Axegrinder suspects many of those bloggers are being paid by someone.

His inversion of Samuel Johnson's adage that "no man but a blockhead ever wrote, except for money" has led to raised eyebrows around the journalistic community. 

Media Mole on the New Statesman wonders how far Hull takes this philosophy:

"Presumably he can’t go out to eat at restaurants, because the food the (paid) chefs cook him is inauthentic. And when he’s ill, he must have to research his symptoms online instead of visiting a GP, because their salaries mean the diagnoses they give aren't real. He must have to walk to work because of all those pesky salaried workers driving tube trains and buses, ruining the authenticity of the daily commute."

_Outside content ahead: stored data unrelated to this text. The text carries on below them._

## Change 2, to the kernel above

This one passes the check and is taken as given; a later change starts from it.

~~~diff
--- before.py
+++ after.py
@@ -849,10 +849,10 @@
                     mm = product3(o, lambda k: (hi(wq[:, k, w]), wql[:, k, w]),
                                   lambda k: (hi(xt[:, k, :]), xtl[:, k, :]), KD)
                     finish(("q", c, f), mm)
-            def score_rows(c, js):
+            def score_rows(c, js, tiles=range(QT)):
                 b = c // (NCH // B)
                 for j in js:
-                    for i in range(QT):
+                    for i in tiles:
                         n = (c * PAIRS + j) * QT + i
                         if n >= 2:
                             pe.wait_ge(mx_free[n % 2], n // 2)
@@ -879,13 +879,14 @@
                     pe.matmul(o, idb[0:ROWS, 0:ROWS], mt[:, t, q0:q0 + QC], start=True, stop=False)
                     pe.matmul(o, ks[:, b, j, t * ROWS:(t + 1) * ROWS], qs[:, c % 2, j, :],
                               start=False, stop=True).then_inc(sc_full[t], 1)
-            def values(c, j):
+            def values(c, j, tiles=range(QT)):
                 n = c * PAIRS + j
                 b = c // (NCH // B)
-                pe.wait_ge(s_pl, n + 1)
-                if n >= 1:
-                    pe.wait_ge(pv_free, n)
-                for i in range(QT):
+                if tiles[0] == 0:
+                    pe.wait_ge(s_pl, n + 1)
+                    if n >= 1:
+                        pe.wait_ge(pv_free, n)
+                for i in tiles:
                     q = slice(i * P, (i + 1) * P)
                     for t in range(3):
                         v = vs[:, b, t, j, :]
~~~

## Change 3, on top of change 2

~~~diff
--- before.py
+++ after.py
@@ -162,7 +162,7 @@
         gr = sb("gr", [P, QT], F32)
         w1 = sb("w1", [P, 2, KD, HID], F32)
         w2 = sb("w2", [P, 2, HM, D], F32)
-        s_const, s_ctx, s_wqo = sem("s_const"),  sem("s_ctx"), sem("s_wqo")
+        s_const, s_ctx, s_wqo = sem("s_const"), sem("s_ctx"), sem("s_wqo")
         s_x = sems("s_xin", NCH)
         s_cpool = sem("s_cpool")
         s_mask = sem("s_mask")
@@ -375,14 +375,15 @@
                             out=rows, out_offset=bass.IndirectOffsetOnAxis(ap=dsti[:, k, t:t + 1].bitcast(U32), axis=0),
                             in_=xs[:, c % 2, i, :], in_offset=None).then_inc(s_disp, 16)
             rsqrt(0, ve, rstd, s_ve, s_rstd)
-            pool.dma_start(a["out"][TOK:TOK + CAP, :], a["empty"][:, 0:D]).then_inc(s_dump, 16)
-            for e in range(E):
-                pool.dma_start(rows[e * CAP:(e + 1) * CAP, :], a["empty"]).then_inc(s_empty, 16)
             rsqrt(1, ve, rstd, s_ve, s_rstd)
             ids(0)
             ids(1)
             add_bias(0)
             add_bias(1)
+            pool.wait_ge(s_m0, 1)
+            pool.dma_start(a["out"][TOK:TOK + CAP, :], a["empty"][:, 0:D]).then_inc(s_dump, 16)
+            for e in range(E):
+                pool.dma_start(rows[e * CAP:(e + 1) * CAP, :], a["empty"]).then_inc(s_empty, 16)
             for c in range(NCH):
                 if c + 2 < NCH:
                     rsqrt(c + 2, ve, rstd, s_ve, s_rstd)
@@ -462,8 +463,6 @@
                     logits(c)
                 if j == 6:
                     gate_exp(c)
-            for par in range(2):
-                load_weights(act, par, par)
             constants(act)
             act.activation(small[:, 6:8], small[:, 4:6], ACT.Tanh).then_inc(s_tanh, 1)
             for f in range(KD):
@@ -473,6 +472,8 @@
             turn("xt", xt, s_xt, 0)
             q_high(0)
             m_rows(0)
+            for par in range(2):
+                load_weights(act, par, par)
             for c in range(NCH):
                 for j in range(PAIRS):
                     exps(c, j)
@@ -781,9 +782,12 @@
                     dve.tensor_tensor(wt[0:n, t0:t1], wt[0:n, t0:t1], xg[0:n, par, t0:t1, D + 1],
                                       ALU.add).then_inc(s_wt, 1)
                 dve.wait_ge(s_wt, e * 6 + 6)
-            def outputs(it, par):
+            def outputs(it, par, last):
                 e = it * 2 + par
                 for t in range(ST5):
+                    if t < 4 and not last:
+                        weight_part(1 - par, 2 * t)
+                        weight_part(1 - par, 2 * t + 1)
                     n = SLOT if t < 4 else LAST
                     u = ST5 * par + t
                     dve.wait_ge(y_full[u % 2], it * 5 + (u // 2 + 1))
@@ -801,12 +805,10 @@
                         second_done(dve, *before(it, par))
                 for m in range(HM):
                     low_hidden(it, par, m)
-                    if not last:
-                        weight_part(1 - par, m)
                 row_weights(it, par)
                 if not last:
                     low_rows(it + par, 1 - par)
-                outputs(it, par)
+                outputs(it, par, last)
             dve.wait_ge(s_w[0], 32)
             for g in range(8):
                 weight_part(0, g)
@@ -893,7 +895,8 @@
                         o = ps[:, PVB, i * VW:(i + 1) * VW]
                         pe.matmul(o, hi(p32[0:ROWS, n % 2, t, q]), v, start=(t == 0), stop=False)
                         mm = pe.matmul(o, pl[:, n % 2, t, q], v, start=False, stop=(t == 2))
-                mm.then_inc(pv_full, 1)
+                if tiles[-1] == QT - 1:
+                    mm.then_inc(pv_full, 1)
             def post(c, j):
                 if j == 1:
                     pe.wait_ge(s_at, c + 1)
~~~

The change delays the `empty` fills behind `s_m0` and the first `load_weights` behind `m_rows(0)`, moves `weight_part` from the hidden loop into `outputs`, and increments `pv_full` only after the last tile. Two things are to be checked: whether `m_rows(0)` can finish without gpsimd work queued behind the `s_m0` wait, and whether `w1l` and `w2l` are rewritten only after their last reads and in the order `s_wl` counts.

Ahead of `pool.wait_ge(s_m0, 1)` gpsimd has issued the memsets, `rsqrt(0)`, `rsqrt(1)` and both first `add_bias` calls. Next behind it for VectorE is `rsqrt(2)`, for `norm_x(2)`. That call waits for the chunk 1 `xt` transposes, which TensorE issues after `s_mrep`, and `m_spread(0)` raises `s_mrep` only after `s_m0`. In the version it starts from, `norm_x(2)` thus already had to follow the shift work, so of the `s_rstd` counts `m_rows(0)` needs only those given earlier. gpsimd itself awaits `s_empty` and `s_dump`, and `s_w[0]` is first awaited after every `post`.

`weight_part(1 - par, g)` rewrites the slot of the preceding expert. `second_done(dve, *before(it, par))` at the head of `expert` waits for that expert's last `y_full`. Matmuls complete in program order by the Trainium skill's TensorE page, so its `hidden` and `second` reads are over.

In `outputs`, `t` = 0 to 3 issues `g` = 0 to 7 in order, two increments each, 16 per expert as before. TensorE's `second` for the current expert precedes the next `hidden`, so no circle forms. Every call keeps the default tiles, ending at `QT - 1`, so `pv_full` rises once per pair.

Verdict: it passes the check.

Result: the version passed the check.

Media Guido notes that HuffPo UK's can afford to pay but won't and that policy extends to journalists calling in with stories.

One has an email quoting the response they were given from a HuffPo editor: "Your angle sounds v interesting. However, unfortunately we don’t commission any freelance content on HuffPost, so not sure how you’d like to proceed. You are welcome to write a blog for us (uncommissioned, unpaid) or you could supply quotes and info and I could credit you? Let me know if either of these work for you."

Axegrinder blushes to admit that the days when he could afford to pay tips for stories are a distant memory. But he likes to think that if, like HuffPo owner AOL, he had revenue of $2.3bn a year he might be a little more generous.